My steps led me past a small park. The scent of wet grass and damp earth tried to slip into my nose, but all I felt was a tightening in my chest. I hated how beautifully the world continued to turn, utterly indifferent to the fact that one small component in a corner of Kanagawa was rusting away.
I was a stranger on his way home—to the place where the real silence was waiting. A concrete box I called home, where I could finally stop pretending to be a healthy human being.
But all along the way, the image of that red ink from The Pest remained seared onto my retinas.
"Death's Teammate."
Damn her. That phrase was noisier than every car horn on this street combined. It was as if she had finally given a name to the static in my chest—a new classification that I couldn't simply switch off.
I kept dragging my feet, passing under the shadows of utility poles that stretched out like the long fingers of death trying to reach for my back. I just wanted to get home, lock the door, and let my old radio crackle in the dark.
I turned the key to my apartment with a hand that could no longer hide its tremors. Click. That small sound was the only sign that I had returned to the concrete box I called home. The place where the performance finally ended.
The moment the door shut, all the noise of the car horns and the laughter of the healthy people outside was severed. But the silence that followed was far more agonizing. The silence here was never truly empty; it was filled with the weak thud of my heart and the high-pitched wheeze from my lungs that grew louder in the dark.
I didn't turn on the lights. Light would only clarify the dust motes drifting through the air, reminding me that I was decaying inside a room that was also dead.
I dragged myself to the bathroom. Under the flicker of a humming neon light, I stared into the mirror. The reflection looking back was a stranger. My skin was pale, almost translucent, and my eyes... my eyes looked like black holes that had swallowed all of my futures.
Cough!
A warm, metallic liquid suddenly rose in my throat. I doubled over the sink, coughing until my chest felt as if it were being split open by a rusted saw. On the white porcelain, a splatter of fresh, red blood landed with a sickening silence.
I stared at the blood. The color was an exact match for the red marker The Pest had used to write my new label: Death's Teammate.
"Damn it," I whispered, my voice nearly gone.
I splashed my face with cold water, trying to wash away the smell of iron that stung my nose. The water swirling down the drain reminded me of the time constantly draining out of my own body.
I walked into my bedroom and collapsed onto the bed without even taking off my uniform. The room smelled of the medicine I kept hidden in the bottom drawer—a scent that always reminded me that my life was now governed by chemical pellets, no longer by dreams.
I reached for the small radio on my nightstand, turning the knob to an empty frequency. I just wanted to hear the static. That krshhhhh sound that had no pattern, no demands, and no future. That sound was the only honest thing left in this world.

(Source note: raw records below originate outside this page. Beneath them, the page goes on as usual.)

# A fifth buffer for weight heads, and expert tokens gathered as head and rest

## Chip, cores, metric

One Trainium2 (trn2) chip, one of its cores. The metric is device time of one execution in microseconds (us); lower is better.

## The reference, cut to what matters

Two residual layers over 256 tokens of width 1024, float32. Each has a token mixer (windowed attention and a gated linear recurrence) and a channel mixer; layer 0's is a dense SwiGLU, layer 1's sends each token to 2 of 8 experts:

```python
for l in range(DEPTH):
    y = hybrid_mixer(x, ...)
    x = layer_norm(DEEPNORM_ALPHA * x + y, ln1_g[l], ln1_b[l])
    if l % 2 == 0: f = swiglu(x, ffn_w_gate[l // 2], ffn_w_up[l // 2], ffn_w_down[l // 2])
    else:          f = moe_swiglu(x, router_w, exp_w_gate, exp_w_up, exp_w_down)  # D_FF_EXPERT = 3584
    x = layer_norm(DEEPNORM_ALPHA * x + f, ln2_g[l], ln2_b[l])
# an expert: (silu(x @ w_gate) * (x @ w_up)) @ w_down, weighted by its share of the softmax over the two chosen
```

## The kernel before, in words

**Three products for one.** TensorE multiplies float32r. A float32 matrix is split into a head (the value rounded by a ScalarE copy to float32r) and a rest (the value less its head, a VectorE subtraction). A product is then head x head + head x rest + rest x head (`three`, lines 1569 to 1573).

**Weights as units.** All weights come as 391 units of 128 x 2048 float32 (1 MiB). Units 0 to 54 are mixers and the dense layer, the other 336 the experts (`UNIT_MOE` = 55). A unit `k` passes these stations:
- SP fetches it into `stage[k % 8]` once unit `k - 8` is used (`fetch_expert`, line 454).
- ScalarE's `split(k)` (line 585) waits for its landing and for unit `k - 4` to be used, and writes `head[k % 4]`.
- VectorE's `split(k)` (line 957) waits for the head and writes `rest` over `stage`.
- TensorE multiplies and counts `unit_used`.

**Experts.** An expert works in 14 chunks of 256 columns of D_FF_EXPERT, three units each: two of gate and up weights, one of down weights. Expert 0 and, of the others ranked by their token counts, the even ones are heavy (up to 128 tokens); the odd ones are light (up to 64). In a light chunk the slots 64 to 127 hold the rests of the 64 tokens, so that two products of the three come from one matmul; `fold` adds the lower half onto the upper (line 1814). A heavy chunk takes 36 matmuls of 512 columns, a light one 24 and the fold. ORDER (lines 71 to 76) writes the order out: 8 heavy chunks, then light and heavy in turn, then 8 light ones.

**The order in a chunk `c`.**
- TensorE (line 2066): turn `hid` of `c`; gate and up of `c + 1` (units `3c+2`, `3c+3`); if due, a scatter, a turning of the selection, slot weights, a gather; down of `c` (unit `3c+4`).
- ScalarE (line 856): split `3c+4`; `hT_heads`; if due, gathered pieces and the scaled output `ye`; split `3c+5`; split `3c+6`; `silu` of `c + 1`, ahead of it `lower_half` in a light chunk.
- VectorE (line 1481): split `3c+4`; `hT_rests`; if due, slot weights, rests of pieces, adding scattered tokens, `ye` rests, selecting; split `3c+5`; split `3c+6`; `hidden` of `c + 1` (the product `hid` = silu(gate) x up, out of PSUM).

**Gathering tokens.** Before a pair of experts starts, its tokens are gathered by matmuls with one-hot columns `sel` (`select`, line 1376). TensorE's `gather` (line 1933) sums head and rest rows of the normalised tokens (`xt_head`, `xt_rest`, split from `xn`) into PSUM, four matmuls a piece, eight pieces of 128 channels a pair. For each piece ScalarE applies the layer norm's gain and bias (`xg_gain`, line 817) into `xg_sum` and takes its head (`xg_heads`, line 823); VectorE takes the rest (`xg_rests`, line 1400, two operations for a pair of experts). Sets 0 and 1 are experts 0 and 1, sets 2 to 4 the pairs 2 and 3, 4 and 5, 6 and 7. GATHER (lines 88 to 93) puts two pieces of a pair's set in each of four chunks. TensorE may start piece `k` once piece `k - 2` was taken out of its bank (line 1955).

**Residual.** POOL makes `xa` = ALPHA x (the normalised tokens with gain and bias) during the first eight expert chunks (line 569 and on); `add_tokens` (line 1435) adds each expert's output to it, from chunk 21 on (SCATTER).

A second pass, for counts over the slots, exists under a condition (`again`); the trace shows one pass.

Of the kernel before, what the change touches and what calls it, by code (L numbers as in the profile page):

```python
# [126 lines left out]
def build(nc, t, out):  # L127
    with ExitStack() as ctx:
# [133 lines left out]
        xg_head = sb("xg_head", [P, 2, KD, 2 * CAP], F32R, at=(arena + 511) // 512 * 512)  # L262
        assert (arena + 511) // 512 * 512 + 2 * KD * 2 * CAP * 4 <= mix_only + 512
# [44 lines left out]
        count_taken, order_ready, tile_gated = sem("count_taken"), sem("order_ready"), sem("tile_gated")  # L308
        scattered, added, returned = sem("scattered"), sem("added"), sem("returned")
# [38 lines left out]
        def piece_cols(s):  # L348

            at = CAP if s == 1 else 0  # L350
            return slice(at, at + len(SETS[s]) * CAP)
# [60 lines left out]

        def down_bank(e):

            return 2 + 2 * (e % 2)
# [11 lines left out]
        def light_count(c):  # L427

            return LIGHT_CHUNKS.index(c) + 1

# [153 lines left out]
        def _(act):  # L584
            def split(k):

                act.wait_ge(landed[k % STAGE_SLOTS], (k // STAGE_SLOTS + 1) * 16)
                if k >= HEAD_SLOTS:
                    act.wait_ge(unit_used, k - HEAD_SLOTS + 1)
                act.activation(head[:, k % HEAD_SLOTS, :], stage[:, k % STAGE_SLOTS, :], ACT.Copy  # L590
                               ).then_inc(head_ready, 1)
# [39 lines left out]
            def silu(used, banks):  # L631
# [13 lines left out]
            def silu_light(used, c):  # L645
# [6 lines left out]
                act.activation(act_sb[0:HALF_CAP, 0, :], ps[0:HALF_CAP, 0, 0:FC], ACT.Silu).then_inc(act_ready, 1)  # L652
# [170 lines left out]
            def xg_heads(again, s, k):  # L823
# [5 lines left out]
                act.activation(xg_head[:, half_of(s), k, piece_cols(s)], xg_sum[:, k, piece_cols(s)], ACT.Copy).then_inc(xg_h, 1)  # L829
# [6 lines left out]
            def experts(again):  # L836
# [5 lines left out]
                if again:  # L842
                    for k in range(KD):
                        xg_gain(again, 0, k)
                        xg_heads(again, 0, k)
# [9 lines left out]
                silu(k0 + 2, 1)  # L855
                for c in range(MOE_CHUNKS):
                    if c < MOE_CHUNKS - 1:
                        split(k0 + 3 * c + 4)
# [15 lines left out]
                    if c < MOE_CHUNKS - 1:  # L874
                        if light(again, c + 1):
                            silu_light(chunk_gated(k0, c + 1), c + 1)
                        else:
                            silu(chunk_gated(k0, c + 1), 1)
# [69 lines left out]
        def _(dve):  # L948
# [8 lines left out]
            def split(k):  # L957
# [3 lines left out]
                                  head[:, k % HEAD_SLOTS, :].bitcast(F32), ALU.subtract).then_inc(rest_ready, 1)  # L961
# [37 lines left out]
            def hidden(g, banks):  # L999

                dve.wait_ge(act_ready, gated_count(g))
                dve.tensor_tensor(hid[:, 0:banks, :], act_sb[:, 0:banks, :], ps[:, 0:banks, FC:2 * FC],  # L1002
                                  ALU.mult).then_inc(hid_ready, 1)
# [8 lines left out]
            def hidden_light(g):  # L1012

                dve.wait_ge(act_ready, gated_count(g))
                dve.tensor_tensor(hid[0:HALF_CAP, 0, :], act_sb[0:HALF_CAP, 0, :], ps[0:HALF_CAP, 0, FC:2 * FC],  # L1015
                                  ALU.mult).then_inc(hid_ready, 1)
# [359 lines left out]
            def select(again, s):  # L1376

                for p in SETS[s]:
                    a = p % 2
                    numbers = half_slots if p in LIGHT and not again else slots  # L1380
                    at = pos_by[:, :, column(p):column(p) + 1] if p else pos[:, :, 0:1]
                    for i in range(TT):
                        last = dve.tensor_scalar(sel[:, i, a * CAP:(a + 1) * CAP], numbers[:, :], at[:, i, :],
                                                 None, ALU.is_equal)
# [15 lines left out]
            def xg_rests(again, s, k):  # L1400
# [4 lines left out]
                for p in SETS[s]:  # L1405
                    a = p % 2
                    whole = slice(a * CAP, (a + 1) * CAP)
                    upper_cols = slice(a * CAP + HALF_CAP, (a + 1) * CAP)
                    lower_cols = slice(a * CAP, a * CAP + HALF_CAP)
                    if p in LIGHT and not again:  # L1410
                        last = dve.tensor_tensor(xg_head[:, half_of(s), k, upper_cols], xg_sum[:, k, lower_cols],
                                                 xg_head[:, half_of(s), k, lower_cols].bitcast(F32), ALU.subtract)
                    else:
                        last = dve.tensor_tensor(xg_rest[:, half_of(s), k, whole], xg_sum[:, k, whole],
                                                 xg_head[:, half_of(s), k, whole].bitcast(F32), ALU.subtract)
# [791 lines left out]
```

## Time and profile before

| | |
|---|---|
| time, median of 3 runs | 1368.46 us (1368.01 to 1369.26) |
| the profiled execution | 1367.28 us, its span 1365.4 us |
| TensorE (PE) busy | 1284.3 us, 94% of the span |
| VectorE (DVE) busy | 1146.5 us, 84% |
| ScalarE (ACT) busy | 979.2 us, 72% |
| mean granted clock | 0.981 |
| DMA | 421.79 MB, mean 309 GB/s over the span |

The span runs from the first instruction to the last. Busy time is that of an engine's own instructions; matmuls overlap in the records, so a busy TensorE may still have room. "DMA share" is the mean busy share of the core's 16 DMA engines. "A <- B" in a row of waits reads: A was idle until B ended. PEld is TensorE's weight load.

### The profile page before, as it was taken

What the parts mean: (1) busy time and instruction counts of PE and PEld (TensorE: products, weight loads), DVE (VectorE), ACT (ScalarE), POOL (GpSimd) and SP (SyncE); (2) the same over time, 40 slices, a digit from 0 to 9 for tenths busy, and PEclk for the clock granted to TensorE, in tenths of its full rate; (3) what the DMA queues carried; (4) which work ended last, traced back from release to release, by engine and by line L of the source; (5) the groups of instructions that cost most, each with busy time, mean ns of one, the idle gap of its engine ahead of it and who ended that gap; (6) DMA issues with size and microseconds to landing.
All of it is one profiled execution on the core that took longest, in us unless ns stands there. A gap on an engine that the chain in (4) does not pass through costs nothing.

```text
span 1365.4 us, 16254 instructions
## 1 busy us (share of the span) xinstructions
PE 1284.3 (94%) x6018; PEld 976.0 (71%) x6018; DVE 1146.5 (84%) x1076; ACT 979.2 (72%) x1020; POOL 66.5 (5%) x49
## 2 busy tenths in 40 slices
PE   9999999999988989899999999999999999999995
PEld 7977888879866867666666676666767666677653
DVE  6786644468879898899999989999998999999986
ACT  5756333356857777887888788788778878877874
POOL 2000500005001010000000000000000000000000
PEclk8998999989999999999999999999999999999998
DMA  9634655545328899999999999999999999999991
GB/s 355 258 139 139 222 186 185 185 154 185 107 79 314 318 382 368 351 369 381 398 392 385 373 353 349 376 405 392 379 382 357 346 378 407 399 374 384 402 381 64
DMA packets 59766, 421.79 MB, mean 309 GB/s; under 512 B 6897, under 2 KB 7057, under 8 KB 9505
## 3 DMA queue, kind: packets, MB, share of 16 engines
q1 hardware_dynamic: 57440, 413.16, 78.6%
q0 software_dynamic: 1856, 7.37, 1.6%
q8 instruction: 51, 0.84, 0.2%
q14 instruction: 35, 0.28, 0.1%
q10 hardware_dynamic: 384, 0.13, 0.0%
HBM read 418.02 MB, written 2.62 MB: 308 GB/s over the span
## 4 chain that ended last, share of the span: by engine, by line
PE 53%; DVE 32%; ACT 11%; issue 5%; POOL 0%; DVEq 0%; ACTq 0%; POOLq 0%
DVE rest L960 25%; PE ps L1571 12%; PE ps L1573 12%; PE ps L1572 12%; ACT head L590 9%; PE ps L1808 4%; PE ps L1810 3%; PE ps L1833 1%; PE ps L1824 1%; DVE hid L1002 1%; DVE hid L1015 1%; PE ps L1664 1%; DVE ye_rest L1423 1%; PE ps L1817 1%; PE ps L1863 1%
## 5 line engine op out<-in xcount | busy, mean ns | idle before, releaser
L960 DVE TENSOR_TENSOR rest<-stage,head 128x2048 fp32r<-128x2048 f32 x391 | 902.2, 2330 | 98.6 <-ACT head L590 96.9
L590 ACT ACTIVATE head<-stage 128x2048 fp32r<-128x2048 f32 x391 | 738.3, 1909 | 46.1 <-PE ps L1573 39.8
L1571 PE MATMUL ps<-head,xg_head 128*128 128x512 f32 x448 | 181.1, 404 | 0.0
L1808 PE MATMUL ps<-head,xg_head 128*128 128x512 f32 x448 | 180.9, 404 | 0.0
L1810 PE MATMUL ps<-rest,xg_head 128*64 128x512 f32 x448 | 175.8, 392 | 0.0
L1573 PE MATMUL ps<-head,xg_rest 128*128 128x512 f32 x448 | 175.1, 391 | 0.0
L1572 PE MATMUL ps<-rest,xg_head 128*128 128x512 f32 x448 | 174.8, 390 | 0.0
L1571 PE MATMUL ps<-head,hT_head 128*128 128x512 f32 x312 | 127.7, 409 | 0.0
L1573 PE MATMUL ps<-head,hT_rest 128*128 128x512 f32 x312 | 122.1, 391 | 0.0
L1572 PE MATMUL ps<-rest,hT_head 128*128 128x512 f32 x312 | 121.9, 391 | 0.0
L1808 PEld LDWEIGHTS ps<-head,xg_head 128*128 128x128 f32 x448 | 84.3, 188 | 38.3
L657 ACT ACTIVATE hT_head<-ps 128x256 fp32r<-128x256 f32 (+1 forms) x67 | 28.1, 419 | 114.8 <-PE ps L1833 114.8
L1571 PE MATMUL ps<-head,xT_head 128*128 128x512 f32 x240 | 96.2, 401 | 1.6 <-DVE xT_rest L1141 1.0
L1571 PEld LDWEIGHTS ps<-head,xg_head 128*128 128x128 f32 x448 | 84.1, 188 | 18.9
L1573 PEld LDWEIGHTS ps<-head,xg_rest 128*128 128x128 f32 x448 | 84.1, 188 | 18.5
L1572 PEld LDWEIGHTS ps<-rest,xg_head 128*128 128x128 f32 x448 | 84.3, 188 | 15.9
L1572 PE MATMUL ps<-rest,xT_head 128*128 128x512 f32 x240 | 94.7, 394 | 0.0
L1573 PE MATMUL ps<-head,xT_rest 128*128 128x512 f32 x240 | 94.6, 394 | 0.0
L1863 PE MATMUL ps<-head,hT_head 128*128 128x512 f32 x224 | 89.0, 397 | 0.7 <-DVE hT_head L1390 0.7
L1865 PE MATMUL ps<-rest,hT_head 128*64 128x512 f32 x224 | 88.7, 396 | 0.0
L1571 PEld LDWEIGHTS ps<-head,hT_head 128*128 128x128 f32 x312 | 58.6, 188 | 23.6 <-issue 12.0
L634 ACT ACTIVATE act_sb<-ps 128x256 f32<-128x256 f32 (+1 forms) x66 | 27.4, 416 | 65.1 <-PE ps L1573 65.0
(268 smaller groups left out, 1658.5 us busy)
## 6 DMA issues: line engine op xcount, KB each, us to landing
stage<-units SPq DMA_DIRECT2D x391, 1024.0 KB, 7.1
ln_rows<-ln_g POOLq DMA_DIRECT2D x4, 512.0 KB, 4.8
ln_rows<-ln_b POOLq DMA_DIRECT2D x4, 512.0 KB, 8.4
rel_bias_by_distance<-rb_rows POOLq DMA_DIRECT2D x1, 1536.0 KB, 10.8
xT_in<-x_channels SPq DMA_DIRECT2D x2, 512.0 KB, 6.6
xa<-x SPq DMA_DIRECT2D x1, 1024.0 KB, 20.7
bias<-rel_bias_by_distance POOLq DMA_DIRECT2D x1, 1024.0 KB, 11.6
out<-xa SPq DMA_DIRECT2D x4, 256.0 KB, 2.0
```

In the thick darkness, I curled up. The arrogance I displayed on the rooftop had crumbled. The hatred I wore as a shield on the streets had evaporated. All that remained was a coward, trembling because he knew that in fourteen months, his frequency would vanish from this world forever.
"I'm scared."
The thought screamed louder than anything else in my head, though I would never say it aloud.
I found myself picturing The Pest. How could she smile in the face of the end? How could she remain so calm while the world robbed her of her voice? Did she also have a concrete box where she cried alone?
I closed my eyes, letting the radio static drown out my stifled sobs. Tonight, I was no longer a cold spectator. Tonight, I was just a broken old radio, weeping into a frequency that no one would ever hear.